Perry hospital leader picked to run West Des Moines medical center
The chief executive officer of the Dallas County Hospital has been chosen to run Mercy Medical Center-West Lakes in West Des Moines. Laurie Conner has led the Dallas County Hospital in Perry for 10 years. The public hospital, which is affiliated with the Mercy system, has 25 beds. Mercy Medical Center-West Lakes, a $100 million facility that opened last September, has 82 beds and could be expanded to 146 beds. (Des Moines Register)

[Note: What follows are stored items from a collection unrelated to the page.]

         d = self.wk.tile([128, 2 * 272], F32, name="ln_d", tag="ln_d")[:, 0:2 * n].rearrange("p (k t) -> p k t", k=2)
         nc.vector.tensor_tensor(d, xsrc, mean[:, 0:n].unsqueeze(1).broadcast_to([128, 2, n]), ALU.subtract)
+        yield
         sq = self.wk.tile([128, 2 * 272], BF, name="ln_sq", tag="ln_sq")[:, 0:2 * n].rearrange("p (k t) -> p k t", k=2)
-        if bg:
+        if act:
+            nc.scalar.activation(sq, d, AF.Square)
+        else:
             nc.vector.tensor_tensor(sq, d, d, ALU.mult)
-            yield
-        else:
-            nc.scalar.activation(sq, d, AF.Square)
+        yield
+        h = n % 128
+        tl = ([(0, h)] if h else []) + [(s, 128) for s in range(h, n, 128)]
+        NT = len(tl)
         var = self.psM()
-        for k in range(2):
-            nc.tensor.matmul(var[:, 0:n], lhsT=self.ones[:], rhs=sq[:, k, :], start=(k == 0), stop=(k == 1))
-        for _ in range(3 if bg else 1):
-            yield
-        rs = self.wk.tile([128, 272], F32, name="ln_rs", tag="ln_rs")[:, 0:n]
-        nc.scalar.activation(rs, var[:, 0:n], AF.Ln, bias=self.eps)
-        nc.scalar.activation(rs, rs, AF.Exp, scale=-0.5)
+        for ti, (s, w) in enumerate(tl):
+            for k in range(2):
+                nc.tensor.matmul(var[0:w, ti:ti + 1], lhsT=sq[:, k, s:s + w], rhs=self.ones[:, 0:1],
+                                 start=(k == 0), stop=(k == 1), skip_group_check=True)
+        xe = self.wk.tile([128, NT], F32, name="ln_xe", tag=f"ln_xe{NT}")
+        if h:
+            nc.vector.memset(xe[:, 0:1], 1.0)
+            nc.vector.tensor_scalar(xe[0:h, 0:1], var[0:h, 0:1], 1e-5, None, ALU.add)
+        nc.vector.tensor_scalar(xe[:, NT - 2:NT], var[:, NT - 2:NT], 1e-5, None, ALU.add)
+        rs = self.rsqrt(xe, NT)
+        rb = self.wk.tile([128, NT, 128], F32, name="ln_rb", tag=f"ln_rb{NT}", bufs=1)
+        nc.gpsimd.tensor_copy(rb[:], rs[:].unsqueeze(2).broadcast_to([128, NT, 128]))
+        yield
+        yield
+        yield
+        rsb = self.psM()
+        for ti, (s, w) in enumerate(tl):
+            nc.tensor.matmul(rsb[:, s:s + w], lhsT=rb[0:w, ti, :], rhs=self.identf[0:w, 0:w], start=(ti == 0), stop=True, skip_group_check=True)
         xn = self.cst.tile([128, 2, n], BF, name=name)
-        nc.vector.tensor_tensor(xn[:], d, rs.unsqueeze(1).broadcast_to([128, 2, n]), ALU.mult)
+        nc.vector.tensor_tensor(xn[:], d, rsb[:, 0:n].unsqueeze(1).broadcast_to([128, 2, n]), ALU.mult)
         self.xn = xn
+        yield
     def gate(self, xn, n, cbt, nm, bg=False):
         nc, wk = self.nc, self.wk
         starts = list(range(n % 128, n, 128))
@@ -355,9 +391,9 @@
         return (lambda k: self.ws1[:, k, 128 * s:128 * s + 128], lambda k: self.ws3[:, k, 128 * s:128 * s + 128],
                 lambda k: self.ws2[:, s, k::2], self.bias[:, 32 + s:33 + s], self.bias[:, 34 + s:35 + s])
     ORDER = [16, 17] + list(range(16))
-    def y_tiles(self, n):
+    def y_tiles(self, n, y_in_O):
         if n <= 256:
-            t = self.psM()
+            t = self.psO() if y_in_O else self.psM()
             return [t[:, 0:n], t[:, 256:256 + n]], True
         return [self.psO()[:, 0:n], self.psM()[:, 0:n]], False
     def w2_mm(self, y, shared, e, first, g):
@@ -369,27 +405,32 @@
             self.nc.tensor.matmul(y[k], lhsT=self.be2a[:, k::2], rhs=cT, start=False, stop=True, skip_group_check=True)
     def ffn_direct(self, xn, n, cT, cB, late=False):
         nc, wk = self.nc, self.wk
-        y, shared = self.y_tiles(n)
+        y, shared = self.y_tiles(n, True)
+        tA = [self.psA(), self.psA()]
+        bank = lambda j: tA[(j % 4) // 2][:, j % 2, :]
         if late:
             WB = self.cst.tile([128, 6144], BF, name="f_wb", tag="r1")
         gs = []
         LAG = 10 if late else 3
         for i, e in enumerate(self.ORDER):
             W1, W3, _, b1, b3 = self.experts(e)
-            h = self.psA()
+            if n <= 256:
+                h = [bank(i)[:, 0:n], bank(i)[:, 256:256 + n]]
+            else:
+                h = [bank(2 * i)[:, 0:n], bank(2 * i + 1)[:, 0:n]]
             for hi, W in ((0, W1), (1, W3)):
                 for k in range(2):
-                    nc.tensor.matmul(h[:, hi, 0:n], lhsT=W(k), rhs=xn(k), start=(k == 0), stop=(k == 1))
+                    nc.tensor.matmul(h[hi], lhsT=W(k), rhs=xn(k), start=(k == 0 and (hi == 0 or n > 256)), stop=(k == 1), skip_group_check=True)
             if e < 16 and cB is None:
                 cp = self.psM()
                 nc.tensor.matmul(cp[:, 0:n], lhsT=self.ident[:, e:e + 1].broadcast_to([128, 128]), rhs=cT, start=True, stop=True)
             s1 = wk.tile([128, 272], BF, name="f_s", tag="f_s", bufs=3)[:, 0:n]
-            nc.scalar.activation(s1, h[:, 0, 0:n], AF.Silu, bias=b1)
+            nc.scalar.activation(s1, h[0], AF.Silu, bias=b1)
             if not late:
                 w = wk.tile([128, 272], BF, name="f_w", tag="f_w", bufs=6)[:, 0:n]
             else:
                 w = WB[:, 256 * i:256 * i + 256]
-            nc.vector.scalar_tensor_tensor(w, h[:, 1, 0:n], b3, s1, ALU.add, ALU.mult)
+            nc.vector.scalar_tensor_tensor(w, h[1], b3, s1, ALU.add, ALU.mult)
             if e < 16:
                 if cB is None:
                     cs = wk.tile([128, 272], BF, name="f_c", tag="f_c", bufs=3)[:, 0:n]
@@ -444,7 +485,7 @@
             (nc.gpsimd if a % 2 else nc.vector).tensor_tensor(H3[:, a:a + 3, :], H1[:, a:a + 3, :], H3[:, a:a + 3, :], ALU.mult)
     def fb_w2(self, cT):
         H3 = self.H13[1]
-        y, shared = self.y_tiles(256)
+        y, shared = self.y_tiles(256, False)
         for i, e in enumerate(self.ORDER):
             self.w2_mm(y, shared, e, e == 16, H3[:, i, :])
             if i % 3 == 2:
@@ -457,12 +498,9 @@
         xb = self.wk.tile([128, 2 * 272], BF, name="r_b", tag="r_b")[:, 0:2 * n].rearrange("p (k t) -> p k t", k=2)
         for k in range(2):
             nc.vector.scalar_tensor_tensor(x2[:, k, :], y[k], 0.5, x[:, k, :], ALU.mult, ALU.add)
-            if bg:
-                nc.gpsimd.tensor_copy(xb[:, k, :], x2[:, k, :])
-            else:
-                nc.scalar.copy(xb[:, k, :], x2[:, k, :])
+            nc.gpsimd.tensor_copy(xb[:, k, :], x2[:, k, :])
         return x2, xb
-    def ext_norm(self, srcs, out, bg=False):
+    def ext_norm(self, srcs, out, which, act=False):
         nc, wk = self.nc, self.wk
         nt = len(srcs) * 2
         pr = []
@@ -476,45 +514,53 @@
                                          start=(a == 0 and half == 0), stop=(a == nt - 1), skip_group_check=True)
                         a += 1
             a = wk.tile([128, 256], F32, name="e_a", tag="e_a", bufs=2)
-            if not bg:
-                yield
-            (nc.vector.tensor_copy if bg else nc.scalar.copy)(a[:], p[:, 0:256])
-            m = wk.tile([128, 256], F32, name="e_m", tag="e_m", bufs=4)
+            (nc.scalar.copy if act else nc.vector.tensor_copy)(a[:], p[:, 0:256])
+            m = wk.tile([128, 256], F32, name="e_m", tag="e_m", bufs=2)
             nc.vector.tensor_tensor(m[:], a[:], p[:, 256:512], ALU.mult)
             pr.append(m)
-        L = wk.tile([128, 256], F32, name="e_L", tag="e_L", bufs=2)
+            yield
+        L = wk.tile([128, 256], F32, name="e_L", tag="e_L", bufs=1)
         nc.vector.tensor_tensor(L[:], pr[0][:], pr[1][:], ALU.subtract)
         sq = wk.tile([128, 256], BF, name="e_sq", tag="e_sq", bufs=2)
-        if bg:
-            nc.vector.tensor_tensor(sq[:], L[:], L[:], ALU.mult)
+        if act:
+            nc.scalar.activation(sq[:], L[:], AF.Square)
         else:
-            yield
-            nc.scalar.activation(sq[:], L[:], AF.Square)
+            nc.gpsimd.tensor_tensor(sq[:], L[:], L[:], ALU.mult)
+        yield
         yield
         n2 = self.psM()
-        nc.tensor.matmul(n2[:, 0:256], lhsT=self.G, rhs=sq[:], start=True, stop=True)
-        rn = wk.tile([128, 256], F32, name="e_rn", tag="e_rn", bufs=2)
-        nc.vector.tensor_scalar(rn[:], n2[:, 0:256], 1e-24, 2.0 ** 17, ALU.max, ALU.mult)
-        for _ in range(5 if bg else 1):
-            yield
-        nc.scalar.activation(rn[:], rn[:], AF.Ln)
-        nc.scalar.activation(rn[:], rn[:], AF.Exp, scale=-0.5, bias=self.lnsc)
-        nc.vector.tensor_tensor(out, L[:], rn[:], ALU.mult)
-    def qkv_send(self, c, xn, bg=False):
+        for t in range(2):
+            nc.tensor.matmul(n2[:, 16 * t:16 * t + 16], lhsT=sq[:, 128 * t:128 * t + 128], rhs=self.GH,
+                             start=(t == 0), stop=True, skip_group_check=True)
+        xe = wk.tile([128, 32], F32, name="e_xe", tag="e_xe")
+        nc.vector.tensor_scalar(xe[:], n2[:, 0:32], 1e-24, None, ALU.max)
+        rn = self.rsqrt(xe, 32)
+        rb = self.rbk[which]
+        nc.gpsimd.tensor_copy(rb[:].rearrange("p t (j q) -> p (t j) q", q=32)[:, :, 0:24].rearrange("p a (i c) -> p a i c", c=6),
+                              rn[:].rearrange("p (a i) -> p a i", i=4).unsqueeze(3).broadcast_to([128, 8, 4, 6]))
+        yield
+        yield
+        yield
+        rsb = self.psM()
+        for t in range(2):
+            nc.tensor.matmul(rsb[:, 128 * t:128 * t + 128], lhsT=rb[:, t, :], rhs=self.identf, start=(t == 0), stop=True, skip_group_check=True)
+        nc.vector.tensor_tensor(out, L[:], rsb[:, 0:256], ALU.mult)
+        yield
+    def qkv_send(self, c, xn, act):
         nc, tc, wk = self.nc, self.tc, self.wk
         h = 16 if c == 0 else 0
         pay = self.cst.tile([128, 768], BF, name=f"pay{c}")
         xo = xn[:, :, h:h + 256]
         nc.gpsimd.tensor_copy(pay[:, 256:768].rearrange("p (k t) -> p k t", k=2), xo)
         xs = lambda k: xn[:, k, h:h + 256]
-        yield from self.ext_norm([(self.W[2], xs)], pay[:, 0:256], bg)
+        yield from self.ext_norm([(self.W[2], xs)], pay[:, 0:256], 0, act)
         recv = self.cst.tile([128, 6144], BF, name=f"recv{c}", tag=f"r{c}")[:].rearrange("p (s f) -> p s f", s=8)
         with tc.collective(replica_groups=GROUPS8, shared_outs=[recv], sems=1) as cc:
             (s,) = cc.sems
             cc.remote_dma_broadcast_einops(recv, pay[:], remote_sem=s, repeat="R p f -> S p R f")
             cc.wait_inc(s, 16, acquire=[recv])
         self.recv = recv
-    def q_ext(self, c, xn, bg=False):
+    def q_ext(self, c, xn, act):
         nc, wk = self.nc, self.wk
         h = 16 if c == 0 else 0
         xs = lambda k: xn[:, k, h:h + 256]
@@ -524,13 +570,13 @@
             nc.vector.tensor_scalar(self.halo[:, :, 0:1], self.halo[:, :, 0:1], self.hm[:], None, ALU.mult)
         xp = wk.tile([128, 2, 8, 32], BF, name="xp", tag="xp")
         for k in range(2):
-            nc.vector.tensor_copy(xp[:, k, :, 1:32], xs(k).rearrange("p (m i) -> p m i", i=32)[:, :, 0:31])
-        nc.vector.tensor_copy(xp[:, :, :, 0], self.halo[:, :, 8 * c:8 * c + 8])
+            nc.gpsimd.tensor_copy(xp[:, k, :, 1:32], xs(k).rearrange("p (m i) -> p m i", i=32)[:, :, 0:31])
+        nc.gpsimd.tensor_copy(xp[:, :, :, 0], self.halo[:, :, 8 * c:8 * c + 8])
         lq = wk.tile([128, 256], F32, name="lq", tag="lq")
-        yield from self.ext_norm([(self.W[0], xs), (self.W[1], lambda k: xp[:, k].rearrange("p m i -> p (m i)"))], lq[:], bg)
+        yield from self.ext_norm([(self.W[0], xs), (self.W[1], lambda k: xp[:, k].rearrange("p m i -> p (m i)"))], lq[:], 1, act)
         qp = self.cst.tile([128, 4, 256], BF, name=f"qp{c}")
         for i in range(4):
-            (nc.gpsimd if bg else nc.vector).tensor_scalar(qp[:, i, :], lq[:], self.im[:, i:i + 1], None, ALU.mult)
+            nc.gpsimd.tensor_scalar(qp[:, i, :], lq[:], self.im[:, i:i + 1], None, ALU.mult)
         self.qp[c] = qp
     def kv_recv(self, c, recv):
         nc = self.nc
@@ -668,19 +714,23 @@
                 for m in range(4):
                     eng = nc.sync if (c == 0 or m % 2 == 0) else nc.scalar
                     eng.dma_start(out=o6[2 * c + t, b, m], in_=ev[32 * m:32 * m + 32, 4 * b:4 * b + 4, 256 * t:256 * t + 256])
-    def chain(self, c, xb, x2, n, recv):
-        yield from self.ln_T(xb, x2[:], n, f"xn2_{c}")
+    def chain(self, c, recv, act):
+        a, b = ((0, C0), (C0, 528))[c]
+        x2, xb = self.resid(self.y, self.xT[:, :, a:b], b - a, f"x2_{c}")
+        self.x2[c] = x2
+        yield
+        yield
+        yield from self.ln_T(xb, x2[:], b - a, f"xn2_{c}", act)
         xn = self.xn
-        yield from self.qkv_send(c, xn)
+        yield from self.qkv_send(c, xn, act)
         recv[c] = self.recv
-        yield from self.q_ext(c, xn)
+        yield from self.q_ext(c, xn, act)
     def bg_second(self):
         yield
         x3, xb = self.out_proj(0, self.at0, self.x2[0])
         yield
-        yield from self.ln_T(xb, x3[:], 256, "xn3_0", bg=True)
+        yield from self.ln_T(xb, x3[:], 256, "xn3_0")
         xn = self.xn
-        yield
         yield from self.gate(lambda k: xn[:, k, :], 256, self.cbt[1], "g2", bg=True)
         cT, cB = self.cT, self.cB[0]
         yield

Condon, 93, dies; founded House of Mercy
Sister Mary Brigid Condon, who was a leading nurse educator and co-founder of Des Moines’ House of Mercy center for women and children, died Thursday at a hospital in Aurora, Ill. Condon, 93, had already built a distinguished career in health care and education when she helped found the House of Mercy in 1988. (Des Moines Register)

Culver: Flooding is “new normal”
Iowa Gov. Chet Culver said today flooding is such a constant threat, the state needs to adopt a more intense long-term flood-fighting strategy. And he argued the controversial IJOBS initiative must continue, saying it’s pumped $300 million into flood-related projects. (Quad-City Times)

U.S. News

For insurers, fight is now over details
The law requires health insurers to spend at least 80 cents out of every dollar they collect in premiums on the welfare of patients, a critical issue for the companies’ bottom lines. But state regulators are only now deciding what precisely that means, as they draft the rules to enact the law. (New York Times)

Does Minnesota need all those back MRIs?
Doctors, hospitals and patients in the state have a well-established reputation for being thrifty when it comes to using expensive, high-tech health care. But those frugal ways apparently don’t apply to initial treatments for low-back pain, according to a new federal report. (St. Paul Pioneer Press)

Rose Ann DeMoro wants hospitals to scream
As head of the 155,000-member National Nurses United, DeMoro’s attitude toward hospitals and insurers (“They think I’m radical, that basically it’s unreasonable that I think that the nurses should win every battle, but I do.”) doesn’t suggest a demeanor amenable to shifting from agitator to stateswoman. Which means DeMoro’s opponents should expect lots more pain in the years ahead. (Bloomberg/Businessweek)

Where are the innovators in health care delivery?
Almost everyone believes there is an enormous amount of waste and inefficiency in health care. But why is that? In a normal market, wherever there is waste, entrepreneurs are likely to be in hot pursuit — figuring out ways to profit from its elimination by cost-reducing, quality-enhancing innovations. Why isn’t this happening in health care? As it turns out, there is a lot of innovation here. But all too often, it’s the wrong kind. (Kaiser Health News)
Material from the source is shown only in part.